I tried to fit the model in these input values:

```
features = np.array([0.5, 3, 5, 12, 100])
targets = np.array([-0.25, 6, 20, 132, 9900])
```

These values lie exactly on the curve `x^2 - x`

.

Without regularization (regularization parameter = 0), I get this result:

```
Cost: 1.0057510780545684e-19
w: [-1. 1.]
b: -6.161826604511589e-10
```

This is good so far. But when I set the regularization term to 1, I get this result:

```
Cost: 79600.11697910336
w: [46.0003336 0.45965975]
b: -32.76440392902737
```

I’m okay with the cost going up, after all, we’re reducing overfitting, which should result in an increase in the cost function.

But, the weights?.. I would expect all weight to be smaller. Even though the weight of the term `x^2`

got smaller, the term for `x`

got much bigger.

Is this a correct behavior? I suspect that since I’m doing feature scaling, the values are getting much smaller, which might have an impact.

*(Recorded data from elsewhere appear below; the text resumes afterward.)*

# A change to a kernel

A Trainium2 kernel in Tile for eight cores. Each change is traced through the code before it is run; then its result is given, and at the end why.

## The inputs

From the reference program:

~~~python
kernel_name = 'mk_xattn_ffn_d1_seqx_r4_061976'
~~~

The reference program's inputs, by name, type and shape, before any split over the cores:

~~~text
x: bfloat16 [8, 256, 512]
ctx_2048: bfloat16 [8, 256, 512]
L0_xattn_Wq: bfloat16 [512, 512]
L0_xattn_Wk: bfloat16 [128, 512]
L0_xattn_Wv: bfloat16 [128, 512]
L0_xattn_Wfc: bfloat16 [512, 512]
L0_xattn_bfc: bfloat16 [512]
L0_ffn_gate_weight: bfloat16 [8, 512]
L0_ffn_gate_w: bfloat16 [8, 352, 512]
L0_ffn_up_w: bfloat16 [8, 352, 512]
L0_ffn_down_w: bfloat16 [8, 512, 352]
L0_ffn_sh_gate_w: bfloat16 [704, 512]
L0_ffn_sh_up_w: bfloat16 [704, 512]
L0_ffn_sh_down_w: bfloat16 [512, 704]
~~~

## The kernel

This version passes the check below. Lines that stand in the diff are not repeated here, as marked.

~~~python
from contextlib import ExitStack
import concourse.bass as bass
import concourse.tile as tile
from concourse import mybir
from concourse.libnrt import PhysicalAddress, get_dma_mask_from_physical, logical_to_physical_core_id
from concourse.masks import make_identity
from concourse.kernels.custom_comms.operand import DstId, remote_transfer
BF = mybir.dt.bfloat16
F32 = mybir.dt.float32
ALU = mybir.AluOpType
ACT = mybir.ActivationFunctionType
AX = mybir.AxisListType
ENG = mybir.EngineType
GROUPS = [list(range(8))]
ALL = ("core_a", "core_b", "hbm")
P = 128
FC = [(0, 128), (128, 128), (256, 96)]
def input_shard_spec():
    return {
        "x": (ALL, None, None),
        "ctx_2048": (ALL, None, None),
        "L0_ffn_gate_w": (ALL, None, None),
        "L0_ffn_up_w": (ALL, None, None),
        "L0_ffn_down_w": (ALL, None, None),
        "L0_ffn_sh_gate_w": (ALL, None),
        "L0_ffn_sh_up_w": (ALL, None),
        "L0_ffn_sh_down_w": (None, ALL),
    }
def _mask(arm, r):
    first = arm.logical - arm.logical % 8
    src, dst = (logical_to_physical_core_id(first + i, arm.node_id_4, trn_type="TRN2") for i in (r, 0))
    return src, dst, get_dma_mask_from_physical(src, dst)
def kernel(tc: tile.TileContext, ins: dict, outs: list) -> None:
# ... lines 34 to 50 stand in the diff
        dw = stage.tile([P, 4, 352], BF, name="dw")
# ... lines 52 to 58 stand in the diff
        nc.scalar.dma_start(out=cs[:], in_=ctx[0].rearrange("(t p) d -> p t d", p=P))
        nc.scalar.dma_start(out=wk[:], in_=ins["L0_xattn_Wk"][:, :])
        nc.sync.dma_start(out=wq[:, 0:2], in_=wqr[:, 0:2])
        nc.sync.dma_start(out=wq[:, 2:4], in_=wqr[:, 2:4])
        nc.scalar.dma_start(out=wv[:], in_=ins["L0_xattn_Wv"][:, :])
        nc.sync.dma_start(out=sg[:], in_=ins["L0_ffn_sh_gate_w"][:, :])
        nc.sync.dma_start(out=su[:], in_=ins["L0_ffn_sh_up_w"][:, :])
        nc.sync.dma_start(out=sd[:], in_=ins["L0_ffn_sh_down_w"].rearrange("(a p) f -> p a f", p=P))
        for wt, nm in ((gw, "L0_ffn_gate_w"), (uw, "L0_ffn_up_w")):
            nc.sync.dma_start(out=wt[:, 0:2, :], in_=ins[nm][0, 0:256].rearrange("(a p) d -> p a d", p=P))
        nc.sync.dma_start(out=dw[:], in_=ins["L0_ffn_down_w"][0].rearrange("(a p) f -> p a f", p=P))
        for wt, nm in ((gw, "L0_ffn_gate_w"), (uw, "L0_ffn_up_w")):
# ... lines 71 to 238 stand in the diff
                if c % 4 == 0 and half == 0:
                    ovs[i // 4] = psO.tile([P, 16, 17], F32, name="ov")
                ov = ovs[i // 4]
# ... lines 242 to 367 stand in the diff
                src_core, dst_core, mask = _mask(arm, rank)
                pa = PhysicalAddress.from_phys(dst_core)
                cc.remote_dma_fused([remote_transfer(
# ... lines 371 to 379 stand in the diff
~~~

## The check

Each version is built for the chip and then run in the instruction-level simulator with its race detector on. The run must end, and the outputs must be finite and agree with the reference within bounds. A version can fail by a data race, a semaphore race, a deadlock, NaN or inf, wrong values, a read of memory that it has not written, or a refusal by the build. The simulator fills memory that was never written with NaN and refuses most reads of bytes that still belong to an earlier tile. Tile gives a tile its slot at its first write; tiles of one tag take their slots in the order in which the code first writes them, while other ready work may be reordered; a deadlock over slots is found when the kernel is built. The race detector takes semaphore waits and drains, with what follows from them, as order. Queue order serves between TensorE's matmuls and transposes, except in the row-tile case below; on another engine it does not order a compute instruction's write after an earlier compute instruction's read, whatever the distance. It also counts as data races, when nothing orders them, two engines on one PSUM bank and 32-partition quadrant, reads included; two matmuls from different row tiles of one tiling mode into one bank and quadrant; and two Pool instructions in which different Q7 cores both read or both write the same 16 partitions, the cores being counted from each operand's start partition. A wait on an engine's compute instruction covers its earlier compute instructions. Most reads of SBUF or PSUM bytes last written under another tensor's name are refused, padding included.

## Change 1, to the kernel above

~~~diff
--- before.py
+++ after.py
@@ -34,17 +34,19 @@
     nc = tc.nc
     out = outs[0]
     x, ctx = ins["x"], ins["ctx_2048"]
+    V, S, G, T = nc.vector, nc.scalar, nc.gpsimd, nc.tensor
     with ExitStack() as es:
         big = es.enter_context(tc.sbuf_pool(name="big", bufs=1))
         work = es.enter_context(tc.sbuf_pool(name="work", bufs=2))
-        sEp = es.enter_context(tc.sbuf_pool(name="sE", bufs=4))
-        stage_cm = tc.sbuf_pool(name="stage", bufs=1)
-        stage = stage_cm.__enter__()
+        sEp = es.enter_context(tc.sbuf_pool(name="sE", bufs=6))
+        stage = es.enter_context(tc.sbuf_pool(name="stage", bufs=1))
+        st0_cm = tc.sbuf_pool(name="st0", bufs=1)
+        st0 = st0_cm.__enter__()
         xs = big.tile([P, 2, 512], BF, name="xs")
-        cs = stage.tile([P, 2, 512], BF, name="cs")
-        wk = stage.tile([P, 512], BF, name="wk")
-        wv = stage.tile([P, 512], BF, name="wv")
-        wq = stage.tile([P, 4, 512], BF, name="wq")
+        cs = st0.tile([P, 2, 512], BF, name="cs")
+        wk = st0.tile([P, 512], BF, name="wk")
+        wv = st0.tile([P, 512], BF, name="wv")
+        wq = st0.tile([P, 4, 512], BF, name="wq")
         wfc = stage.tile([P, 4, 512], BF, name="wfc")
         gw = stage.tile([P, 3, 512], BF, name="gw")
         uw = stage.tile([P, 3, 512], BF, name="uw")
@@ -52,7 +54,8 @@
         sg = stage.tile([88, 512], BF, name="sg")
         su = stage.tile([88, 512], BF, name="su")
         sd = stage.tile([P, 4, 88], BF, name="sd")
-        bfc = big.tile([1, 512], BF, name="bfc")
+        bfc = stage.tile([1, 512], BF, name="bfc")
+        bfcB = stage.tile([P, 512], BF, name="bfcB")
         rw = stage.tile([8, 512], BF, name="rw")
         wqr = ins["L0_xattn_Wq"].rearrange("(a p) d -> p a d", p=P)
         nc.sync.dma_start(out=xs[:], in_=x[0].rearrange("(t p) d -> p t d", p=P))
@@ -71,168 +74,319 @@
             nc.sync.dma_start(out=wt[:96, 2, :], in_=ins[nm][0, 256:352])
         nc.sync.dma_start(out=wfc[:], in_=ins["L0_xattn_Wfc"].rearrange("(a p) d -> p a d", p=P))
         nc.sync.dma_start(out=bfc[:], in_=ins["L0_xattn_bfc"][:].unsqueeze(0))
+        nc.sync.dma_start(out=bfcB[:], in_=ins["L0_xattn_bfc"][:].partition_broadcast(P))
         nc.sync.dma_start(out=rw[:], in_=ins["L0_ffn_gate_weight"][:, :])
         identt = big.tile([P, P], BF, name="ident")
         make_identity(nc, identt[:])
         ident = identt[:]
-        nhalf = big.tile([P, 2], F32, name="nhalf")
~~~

If I set the regularization parameter to something much smaller like `0.001`

, I get this result:

```
Cost: 37.974732753837024
w: [1.59413222 0.97505558]
b: -11.740479905065058
```

I have a feeling that this is not correct, and that it’s a bug.

My code for gradient descent:

{*Moderator’s Edit: Code Removed*}

If this is not a bug, how is this a correct behavior? Why is one weight getting much bigger while the other is getting smaller? Why not the two together?

And, is there a way to make sense of the weights and determine whether the current value of the regularization parameter is good or not? I mean, is there a threshold or something between underfitting and overfitting that I should put in mind, or is it just by experimentation?